[[ INPUT open ]]

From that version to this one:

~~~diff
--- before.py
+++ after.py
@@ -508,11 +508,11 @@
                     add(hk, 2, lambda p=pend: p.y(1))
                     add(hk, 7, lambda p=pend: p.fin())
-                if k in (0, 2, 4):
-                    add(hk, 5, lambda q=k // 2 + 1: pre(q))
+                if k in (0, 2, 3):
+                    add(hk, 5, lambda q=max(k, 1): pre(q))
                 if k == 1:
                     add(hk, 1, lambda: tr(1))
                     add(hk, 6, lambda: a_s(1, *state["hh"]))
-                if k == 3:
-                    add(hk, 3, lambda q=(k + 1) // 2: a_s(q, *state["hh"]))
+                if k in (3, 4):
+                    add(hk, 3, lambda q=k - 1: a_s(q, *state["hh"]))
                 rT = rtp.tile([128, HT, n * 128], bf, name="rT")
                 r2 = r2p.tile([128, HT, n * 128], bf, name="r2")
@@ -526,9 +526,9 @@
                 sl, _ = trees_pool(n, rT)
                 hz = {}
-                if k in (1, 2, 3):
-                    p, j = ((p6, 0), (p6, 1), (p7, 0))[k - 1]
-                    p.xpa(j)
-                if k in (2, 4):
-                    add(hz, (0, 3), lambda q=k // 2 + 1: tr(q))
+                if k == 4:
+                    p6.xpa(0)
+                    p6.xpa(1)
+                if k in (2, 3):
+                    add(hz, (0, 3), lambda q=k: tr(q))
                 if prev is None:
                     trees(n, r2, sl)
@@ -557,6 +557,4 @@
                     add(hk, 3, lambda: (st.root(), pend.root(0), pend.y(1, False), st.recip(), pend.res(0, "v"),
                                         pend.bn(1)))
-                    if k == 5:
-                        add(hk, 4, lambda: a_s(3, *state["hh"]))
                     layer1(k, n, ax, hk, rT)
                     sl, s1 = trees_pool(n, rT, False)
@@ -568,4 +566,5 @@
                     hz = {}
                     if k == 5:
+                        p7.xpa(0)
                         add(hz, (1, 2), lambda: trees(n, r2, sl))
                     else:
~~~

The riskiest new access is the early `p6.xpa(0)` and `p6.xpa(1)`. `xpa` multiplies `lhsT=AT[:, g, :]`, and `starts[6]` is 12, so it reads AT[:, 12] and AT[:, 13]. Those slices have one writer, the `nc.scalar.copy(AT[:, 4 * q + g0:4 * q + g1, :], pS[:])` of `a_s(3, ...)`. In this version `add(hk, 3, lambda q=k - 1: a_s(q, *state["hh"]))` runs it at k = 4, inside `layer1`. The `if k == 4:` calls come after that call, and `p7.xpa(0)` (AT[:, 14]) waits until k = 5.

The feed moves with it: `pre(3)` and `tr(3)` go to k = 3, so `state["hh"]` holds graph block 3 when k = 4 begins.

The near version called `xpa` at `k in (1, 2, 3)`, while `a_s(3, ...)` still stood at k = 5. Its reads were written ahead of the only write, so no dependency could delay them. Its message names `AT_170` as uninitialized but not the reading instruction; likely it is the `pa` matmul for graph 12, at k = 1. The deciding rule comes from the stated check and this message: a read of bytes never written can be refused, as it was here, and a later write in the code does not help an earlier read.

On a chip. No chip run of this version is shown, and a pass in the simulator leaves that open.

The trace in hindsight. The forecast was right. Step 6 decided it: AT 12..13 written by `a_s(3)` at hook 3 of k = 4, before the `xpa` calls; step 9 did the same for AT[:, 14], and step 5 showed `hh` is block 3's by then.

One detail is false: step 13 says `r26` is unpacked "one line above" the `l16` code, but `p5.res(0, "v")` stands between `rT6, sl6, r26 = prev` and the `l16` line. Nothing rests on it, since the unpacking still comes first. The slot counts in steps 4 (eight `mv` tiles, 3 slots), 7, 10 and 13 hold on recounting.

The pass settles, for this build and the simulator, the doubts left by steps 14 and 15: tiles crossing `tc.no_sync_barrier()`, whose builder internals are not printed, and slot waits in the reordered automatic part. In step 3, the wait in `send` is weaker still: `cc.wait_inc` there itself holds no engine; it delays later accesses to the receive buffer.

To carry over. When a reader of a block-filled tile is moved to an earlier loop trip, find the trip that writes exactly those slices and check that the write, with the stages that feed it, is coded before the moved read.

[[ INPUT closed ]]

* TASK GOAL
Report the total of lines above containing the string "with", and write nothing besides it.

* ANSWER TO THIS TASK
2